Program in Trauma, University of Maryland School of Medicine, 22. S. Greene Street, G7K19, Baltimore, MD, 21201, USA.
Department of Anesthesiology, University of Maryland School of Medicine, Baltimore, USA.
Sci Rep. 2024 Mar 31;14(1):7618. doi: 10.1038/s41598-024-57538-5.
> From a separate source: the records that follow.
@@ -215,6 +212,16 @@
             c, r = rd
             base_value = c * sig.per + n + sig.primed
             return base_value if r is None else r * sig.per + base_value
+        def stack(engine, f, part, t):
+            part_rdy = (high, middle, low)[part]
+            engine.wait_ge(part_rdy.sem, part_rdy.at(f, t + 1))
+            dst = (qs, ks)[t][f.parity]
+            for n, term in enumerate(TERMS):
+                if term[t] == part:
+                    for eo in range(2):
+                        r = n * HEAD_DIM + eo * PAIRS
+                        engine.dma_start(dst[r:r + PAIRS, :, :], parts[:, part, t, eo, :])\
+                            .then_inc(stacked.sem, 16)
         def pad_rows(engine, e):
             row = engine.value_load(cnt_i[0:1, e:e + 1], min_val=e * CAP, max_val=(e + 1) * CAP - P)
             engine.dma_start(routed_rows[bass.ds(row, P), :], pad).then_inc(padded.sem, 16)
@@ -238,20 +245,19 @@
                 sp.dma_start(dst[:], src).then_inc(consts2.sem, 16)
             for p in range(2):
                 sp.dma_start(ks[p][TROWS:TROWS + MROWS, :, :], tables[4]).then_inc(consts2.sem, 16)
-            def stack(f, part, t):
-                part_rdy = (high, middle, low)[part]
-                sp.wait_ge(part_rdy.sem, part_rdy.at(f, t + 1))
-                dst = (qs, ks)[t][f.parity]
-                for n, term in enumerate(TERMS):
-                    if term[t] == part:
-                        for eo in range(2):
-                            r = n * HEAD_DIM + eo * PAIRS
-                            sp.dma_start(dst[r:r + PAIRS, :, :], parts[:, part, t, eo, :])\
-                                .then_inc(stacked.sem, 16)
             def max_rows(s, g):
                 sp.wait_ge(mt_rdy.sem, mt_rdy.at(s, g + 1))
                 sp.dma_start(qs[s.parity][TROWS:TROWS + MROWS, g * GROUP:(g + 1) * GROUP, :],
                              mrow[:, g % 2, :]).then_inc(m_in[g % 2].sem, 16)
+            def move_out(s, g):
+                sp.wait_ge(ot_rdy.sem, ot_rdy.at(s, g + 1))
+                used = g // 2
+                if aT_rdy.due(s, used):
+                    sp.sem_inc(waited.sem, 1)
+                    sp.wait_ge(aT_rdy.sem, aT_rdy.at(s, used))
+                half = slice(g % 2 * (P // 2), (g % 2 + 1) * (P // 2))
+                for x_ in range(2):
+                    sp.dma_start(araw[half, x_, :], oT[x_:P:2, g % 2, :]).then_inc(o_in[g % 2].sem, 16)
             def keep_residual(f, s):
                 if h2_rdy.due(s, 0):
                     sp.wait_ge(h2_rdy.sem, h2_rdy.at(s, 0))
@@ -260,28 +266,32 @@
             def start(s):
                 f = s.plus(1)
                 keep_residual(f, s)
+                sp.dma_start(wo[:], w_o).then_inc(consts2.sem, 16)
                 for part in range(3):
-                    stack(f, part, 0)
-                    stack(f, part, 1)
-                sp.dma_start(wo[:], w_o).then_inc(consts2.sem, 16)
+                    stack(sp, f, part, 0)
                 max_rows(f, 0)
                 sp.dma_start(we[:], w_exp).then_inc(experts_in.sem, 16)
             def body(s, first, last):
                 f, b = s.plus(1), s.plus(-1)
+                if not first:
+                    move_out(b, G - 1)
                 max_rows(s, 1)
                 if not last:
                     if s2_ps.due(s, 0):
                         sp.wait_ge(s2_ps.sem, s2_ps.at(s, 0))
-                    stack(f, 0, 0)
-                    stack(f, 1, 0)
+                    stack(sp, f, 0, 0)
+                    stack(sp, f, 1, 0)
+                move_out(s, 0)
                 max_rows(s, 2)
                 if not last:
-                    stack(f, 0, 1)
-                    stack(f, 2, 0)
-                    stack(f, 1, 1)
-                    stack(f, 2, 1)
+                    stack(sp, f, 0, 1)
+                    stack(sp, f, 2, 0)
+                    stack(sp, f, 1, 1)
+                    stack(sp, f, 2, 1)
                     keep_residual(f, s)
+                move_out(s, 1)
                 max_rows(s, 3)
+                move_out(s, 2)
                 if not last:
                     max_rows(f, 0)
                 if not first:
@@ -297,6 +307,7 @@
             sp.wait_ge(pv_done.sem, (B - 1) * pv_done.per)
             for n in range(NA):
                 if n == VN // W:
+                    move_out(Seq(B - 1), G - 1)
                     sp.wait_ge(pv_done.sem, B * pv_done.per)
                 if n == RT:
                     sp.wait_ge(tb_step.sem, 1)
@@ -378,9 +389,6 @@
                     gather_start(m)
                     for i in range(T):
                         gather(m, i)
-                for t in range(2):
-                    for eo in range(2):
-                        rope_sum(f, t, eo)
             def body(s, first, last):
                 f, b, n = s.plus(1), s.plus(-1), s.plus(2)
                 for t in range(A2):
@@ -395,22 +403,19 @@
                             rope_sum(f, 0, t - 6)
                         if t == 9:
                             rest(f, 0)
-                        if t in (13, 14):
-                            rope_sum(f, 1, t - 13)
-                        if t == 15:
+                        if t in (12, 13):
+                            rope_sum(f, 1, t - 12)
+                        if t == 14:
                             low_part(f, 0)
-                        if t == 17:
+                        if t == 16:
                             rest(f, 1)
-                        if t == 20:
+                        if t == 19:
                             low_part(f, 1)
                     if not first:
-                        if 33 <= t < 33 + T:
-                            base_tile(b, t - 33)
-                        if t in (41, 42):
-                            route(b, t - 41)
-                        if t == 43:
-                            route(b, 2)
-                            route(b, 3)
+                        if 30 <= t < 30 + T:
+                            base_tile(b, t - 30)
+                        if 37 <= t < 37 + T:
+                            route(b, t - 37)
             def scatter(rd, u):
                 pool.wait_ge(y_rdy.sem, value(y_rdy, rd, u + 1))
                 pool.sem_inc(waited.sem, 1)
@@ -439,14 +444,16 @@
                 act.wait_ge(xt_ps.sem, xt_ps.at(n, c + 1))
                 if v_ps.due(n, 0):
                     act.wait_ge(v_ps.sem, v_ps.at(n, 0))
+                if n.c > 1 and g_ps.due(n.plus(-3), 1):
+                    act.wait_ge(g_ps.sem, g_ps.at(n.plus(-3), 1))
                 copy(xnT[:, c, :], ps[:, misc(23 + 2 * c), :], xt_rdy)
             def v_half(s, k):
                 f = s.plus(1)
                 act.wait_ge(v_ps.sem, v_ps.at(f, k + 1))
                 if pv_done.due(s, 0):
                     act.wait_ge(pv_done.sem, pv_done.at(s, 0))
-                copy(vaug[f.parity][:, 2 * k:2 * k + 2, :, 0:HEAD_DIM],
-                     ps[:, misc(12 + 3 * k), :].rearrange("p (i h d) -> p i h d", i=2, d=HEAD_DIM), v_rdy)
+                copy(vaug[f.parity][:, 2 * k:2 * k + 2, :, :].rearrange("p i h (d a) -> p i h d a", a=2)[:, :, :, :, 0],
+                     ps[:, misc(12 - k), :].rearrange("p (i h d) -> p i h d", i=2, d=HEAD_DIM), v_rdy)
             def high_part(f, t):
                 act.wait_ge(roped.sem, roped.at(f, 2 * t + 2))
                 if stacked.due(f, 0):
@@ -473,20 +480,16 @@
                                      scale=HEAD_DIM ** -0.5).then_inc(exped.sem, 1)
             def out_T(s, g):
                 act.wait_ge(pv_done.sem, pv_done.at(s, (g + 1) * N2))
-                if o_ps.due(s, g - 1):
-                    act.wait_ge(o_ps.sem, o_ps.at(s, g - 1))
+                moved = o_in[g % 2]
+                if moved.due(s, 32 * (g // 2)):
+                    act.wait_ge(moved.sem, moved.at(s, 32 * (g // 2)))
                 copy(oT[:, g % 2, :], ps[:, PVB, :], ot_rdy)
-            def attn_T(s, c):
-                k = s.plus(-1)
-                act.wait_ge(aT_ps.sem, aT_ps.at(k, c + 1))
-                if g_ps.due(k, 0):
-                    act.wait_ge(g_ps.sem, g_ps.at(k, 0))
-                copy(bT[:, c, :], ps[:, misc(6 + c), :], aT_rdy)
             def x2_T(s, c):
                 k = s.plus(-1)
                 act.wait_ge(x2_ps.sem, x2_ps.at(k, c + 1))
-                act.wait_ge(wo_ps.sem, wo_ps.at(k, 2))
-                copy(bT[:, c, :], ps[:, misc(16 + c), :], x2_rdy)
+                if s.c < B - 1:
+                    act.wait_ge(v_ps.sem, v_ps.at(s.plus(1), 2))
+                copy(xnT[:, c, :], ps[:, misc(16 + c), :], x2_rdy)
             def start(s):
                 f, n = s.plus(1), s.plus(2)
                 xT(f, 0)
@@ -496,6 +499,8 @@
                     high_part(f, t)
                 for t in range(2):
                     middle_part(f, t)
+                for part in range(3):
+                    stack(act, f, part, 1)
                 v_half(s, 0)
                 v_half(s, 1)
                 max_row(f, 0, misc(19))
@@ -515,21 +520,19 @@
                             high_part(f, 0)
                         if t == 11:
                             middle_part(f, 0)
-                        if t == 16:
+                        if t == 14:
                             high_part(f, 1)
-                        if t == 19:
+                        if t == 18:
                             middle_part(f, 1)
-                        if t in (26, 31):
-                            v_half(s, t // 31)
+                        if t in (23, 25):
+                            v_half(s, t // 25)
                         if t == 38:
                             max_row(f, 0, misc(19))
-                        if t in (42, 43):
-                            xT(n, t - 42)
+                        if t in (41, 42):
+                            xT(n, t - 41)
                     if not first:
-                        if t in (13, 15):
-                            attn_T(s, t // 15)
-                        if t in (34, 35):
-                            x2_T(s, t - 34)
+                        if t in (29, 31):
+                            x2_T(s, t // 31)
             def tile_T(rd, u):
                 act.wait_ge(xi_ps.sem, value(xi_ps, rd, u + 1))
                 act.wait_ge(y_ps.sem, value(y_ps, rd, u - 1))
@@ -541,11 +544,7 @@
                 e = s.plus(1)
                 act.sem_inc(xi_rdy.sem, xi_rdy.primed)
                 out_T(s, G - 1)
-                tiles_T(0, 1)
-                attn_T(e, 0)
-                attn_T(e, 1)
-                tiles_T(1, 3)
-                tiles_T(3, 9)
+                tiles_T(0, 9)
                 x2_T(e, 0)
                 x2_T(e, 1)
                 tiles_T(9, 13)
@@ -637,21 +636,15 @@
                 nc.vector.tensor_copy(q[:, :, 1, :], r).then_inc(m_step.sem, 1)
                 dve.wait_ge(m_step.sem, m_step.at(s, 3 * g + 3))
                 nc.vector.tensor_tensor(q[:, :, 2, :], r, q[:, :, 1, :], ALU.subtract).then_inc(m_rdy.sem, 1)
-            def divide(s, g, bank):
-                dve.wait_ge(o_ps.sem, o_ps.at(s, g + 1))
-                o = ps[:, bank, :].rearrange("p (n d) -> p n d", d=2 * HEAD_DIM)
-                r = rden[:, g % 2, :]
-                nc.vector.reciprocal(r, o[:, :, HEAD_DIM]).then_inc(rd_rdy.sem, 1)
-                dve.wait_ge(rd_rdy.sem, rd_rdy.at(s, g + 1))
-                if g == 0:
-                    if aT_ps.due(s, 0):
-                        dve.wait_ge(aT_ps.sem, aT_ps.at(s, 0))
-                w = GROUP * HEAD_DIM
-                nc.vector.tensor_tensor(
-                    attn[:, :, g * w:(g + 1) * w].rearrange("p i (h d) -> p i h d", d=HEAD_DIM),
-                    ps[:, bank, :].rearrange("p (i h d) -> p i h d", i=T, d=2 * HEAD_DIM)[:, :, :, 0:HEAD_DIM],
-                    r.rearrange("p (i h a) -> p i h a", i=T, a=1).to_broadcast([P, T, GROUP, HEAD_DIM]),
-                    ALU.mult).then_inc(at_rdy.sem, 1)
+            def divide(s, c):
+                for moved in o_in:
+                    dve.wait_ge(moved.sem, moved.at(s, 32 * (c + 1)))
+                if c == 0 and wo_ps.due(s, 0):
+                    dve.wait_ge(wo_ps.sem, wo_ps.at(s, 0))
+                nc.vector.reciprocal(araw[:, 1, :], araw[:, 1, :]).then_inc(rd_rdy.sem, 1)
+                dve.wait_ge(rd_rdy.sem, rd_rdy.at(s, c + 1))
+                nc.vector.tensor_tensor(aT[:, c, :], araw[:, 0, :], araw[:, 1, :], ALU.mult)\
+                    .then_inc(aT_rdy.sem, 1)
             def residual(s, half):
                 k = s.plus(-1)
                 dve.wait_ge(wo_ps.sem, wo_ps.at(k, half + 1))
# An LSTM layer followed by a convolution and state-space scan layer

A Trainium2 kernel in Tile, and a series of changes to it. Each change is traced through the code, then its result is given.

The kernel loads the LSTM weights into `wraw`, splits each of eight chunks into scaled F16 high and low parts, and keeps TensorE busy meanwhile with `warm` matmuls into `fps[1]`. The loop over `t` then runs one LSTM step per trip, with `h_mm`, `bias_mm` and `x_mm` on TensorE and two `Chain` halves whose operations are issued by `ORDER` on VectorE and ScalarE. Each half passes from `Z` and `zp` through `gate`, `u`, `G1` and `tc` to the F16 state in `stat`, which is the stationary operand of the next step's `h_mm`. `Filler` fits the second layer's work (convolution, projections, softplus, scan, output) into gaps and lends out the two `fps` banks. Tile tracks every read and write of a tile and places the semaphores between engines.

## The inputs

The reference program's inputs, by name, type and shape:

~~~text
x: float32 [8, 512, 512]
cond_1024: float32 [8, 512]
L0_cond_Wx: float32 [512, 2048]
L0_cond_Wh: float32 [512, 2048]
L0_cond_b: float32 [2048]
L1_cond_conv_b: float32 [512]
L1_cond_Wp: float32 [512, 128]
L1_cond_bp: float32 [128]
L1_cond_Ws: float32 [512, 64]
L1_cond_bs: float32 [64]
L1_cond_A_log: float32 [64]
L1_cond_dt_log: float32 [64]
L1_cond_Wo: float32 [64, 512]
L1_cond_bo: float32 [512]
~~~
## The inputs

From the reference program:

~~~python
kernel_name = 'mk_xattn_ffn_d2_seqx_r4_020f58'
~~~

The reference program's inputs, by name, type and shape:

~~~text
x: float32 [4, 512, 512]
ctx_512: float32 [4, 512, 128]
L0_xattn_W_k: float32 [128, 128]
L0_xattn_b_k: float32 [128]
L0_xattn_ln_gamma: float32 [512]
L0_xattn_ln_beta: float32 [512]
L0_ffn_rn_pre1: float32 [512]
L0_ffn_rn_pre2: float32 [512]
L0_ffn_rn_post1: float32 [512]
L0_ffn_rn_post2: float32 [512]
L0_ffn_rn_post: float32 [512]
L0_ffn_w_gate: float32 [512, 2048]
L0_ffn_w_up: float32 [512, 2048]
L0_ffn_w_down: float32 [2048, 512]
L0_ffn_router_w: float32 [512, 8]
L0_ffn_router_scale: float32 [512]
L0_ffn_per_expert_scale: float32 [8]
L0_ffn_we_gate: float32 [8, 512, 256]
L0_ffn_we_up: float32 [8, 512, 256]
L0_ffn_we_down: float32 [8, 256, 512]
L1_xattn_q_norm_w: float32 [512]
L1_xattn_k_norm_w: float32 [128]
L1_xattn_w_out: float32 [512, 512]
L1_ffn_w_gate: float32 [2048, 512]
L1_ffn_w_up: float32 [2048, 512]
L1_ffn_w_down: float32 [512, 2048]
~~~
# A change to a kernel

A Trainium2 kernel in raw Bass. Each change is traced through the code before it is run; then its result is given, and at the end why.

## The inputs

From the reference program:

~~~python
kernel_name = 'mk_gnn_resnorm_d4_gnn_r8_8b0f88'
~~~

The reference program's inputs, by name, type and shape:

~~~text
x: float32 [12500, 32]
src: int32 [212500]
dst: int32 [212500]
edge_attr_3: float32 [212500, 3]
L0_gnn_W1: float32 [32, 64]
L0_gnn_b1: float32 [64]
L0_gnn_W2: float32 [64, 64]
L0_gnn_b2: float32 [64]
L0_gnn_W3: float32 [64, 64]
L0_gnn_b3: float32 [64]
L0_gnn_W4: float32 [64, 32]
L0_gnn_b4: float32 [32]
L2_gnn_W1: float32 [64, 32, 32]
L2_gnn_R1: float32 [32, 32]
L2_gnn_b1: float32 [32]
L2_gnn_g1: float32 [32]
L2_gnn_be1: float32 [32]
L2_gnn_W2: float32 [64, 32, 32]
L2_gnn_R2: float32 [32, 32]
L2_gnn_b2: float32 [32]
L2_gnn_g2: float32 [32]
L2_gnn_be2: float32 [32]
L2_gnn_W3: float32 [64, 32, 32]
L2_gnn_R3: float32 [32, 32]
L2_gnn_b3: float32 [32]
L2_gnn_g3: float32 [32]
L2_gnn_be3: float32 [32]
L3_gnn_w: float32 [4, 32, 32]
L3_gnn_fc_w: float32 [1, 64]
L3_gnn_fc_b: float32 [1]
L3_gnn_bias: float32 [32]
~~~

Determination of prognosis in the triage process after traumatic brain injury (TBI) is difficult to achieve. Current severity measures like the Trauma and injury severity score (TRISS) and revised trauma score (RTS) rely on additional information from the Glasgow Coma Scale (GCS) and the Injury Severity Score (ISS) which may be inaccurate or delayed, limiting their usefulness in the rapid triage setting. We hypothesized that machine learning based estimations of GCS and ISS obtained through modeling of continuous vital sign features could be used to rapidly derive an automated RTS and TRISS. We derived variables from electrocardiograms (ECG), photoplethysmography (PPG), and blood pressure using continuous data obtained in the first 15 min of admission to build machine learning models of GCS and ISS (ML-GCS and ML-ISS). We compared the TRISS and RTS using ML-ISS and ML-GCS and its value using the actual ISS and GCS in predicting in-hospital mortality. Models were tested in TBI with systemic injury (head abbreviated injury scale (AIS) ≥ 1), and isolated TBI (head AIS ≥ 1 and other AIS ≤ 1). The area under the receiver operating characteristic curve (AUROC) was used to evaluate model performance. A total of 21,077 cases (2009-2015) were in the training set. 6057 cases from 2016 to 2017 were used for testing, with 472 (7.8%) severe TBI (GCS 3-8), 223 (3.7%) moderate TBI (GCS 9-12), and 5913 (88.5%) mild TBI (GCS 13-15). In the TBI with systemic injury group, ML-TRISS had similar AUROC (0.963) to TRISS (0.965) in predicting mortality. ML-RTS had AUROC (0.823) and RTS had AUROC 0.928. In the isolated TBI group, ML-TRISS had AUROC 0.977, and TRISS had AUROC 0.983. ML-RTS had AUROC 0.790 and RTS had AUROC 0.957. Estimation of ISS and GCS from machine learning based modeling of vital sign features can be utilized to provide accurate assessments of the RTS and TRISS in a population of TBI patients. Automation of these scores could be utilized to enhance triage and resource allocation during the ultra-early phase of resuscitation.
在创伤性脑损伤(TBI)后进行分诊过程中,确定预后非常困难。目前的严重程度测量方法,如创伤和损伤严重程度评分(TRISS)和修订创伤评分(RTS),依赖于格拉斯哥昏迷量表(GCS)和损伤严重程度评分(ISS)的额外信息,这些信息可能不准确或延迟,限制了它们在快速分诊环境中的有用性。我们假设通过对连续生命体征特征进行建模,可以利用基于机器学习的 GCS 和 ISS 估计值来快速得出自动 RTS 和 TRISS。我们从心电图(ECG)、光体积描记法(PPG)和血压中提取变量,使用入院后 15 分钟内获得的连续数据来构建 GCS 和 ISS 的机器学习模型(ML-GCS 和 ML-ISS)。我们比较了使用 ML-ISS 和 ML-GCS 及其使用实际 ISS 和 GCS 值预测院内死亡率的 TRISS 和 RTS。模型在伴有全身损伤的 TBI(头部简略损伤量表(AIS)≥1)和孤立性 TBI(头部 AIS≥1 且其他 AIS≤1)中进行了测试。接收器工作特征曲线下的面积(AUROC)用于评估模型性能。共有 21077 例(2009-2015 年)用于训练集。2016 年至 2017 年的 6057 例用于测试,其中 472 例(7.8%)为严重 TBI(GCS 3-8),223 例(3.7%)为中度 TBI(GCS 9-12),5913 例(88.5%)为轻度 TBI(GCS 13-15)。在伴有全身损伤的 TBI 组中,ML-TRISS 在预测死亡率方面与 TRISS(0.965)具有相似的 AUROC(0.963)。ML-RTS 的 AUROC 为 0.823,RTS 的 AUROC 为 0.928。在孤立性 TBI 组中,ML-TRISS 的 AUROC 为 0.977,TRISS 的 AUROC 为 0.983。ML-RTS 的 AUROC 为 0.790,RTS 的 AUROC 为 0.957。从生命体征特征的基于机器学习的建模中估计 ISS 和 GCS,可以用于对 TBI 患者人群中的 RTS 和 TRISS 进行准确评估。这些评分的自动化可用于在复苏的超早期阶段增强分诊和资源分配。